RYOGA:今回のツアーは今やってる"ACT1"と次の"ACT2"があって、Zepp DiverCity(TOKYO)は"ACT2"のファイナルなんですけど、とにかく自分たちにとって今までで最大キャパの会場ではありますからね。すでに今の段階から、そこで最高のライヴができるようにという姿勢で今は各地を回ってるんですよ。ここからもっといろんなところにいるみんなに会いに行って、僕たちの気持ちをたくさん音で伝えて、9月にはそのみんなとZepp DiverCity(TOKYO)でまた会えたらいいなと思ってます。

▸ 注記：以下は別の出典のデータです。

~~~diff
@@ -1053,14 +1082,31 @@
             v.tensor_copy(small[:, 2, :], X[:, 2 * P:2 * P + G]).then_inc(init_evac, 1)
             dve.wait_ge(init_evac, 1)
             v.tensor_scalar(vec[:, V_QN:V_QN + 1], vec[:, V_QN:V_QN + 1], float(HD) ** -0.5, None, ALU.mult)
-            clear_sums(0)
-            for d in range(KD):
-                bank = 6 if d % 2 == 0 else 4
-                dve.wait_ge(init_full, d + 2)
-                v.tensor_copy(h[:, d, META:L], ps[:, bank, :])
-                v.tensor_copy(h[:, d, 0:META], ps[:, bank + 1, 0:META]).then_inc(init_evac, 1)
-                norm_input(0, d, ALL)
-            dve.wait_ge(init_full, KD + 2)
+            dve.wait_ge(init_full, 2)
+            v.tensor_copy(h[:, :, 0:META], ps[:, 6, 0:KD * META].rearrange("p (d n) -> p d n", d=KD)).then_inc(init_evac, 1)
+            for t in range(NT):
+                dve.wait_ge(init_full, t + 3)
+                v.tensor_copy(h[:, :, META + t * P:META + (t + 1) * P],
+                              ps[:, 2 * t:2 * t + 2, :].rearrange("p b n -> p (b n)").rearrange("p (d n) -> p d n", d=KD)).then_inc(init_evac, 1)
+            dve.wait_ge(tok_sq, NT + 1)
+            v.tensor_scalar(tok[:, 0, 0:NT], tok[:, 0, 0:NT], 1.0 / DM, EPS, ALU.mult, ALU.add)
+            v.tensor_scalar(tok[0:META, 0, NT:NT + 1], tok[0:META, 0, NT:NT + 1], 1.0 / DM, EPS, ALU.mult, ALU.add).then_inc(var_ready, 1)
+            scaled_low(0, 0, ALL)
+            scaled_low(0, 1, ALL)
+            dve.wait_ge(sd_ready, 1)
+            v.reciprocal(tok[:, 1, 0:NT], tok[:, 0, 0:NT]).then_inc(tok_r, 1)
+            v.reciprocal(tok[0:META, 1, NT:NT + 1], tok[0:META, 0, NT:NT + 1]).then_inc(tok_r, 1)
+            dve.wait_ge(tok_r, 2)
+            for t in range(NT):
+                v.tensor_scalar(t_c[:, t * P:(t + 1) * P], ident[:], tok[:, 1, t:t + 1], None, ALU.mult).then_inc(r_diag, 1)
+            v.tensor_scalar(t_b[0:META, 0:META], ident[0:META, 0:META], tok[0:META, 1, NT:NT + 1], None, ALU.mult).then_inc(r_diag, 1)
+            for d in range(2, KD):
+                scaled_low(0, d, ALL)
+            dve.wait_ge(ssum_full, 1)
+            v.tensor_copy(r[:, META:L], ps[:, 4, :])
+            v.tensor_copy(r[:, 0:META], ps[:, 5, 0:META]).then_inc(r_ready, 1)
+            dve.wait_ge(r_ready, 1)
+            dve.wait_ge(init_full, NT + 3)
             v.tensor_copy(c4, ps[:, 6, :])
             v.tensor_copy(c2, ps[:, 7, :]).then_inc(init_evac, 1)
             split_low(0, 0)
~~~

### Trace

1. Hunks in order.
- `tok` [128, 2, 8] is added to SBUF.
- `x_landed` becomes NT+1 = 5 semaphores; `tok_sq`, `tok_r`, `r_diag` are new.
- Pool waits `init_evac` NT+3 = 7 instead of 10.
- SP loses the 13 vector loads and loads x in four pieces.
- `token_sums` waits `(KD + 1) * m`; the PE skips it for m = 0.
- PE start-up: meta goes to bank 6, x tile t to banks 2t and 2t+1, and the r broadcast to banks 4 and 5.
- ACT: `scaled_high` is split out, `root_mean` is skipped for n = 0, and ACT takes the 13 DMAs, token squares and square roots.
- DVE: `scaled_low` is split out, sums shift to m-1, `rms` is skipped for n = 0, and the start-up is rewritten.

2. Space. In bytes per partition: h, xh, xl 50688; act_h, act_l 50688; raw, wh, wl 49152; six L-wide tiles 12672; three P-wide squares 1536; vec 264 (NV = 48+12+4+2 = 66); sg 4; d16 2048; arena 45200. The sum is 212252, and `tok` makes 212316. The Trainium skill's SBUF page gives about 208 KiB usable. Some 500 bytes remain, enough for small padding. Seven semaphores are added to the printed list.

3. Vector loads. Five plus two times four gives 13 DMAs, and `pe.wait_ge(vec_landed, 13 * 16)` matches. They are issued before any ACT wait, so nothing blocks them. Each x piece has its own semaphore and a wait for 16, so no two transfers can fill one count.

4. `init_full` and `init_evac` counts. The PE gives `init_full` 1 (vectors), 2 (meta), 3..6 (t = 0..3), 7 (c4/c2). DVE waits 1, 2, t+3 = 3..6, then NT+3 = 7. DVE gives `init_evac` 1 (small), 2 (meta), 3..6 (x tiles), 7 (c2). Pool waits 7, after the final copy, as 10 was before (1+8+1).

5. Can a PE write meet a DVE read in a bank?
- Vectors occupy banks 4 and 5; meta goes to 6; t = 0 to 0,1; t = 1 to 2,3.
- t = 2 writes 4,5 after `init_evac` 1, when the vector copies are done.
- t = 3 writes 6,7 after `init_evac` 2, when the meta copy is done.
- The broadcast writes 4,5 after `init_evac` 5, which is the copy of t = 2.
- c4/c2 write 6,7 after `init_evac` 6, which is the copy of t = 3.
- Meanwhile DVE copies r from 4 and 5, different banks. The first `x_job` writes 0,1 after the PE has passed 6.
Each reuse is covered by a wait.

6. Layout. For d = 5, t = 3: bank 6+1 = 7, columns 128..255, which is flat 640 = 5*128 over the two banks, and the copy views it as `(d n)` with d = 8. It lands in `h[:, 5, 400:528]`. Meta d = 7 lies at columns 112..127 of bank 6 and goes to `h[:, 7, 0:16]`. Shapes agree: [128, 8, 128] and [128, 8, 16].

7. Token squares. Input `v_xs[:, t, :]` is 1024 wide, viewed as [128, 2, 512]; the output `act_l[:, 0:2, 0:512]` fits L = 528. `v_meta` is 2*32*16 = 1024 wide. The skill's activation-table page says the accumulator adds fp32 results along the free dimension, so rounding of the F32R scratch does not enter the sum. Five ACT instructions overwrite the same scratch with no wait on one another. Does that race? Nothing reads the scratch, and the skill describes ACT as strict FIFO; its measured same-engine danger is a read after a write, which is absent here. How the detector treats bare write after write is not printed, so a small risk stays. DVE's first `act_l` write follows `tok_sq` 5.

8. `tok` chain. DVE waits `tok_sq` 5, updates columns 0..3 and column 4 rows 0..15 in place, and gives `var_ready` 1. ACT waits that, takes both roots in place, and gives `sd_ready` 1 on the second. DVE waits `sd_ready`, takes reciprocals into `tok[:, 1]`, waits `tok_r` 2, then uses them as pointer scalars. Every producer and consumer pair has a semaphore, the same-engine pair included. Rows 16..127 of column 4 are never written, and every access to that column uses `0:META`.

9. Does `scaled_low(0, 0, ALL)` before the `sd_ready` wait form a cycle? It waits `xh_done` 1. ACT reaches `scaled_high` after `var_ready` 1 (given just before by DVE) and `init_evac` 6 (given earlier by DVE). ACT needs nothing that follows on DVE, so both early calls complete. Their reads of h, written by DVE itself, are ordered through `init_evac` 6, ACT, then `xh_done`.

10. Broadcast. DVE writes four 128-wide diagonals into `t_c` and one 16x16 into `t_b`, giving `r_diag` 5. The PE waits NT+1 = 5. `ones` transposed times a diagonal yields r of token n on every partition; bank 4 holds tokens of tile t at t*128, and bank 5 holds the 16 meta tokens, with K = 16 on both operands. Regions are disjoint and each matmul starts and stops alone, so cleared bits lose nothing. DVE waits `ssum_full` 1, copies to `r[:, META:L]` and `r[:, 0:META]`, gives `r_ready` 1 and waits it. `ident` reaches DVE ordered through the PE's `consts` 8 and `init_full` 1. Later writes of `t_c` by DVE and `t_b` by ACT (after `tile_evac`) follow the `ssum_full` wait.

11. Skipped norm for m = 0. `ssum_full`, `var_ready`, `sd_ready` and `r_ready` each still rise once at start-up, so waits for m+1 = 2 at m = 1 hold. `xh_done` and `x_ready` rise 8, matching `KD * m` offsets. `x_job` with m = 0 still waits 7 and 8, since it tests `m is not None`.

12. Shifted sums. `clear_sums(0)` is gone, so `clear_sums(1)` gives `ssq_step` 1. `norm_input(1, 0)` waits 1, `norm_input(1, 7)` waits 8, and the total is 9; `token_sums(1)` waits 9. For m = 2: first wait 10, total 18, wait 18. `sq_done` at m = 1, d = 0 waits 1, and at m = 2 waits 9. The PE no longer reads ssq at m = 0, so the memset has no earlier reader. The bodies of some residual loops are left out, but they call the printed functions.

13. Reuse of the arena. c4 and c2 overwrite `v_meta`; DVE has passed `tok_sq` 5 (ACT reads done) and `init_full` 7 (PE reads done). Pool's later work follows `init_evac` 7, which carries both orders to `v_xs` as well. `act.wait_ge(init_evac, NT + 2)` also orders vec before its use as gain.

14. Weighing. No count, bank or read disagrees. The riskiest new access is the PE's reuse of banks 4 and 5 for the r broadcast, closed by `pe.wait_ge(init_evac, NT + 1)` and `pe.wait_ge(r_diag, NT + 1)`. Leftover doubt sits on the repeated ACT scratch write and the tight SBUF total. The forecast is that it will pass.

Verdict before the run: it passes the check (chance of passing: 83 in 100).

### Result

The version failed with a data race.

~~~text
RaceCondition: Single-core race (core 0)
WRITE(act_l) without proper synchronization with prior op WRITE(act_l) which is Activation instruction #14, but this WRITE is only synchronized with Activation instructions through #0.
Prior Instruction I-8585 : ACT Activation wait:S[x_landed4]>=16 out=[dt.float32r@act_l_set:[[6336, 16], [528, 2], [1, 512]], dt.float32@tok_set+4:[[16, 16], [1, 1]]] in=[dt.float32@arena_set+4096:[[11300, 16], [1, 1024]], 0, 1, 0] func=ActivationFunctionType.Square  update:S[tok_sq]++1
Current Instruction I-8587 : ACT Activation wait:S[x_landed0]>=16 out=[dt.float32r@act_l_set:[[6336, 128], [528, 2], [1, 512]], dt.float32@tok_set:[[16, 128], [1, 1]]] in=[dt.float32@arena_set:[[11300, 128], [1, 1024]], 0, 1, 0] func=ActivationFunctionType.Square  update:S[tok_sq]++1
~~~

Rio:そういえば、『ZODIAC』には「エンドロール」というRYOGAが作詞をしている曲が入ってるんですよ。これが非常にお洒落なタイプの聴かせる曲になっているのと同時に、メッセージ性もある感じなので、ここからライヴでどう育っていくのかも僕としては楽しみです。

ROY:この「エンドロール」は自分じゃ絶対書けないようなきれいでロマンチックな歌詞になってるので、僕としては"そうか、こんな表現方法もあるんだなぁ......!"ってとても勉強になりました。いいですよね。

RYOGA:いやいや、そう言われるとちょっと恥ずかしい(笑)。

Rio:零[Hz]のライヴにはみんなで盛り上がって楽しむゾーンと、じっくり聴いてもらって楽しんでもらうゾーンが両方あるので、この「エンドロール」も含めて、今回のアルバムの曲たちはセットリストを組んでいくうえでも組み甲斐がすごくありますね。

TEIKA:正直言うと、最初にZepp DiverCity(TOKYO)を決めたときに僕はちょっと不安もあったんです。だけど、春にSpotify O-EASTでやって、こうして『ZODIAC』というアルバムを完成させて、今またツアーに出てみたらその不安はもうなくなってました。ひとつのドラマとしてはもう少し波乱とかあったほうがいいのかもしれないですけど(笑)、このまま行けば僕らはもう優勝確定です。

Leo:それに、Zepp DiverCity(TOKYO)は零[Hz]にとっての到達点ではなく通過点だからね。現段階だと36本あるうちのまだ4本しか終わってないとはいえ(※取材は4月下旬)、TEIKAも言ってたみたいに今はここからどうなるんだろう? って不安よりも、ここからもっと良くしていきたいという希望のほうが断然大きいです。なんなら、もうZepp DiverCity(TOKYO)の先のことまで考えたりして、もっとこの先が楽しみになってる状態なんですよ。

ROY:ライヴをたくさんやっていくことで鍛えられていくのは間違いないと思うので、僕はこれからも夢を見続けていたいなと思ってます。バンドを始めた頃からずっと考えてる"武道館に立ったらどんな感じなのかな?"とか、そんな自分の夢をいつかみんなの夢として叶えることができるように、ここからもずっと進んでいきたいです。

TEIKA:あ、個人的には今回のツアーで沖縄に行けるのもわりと楽しみです(笑)。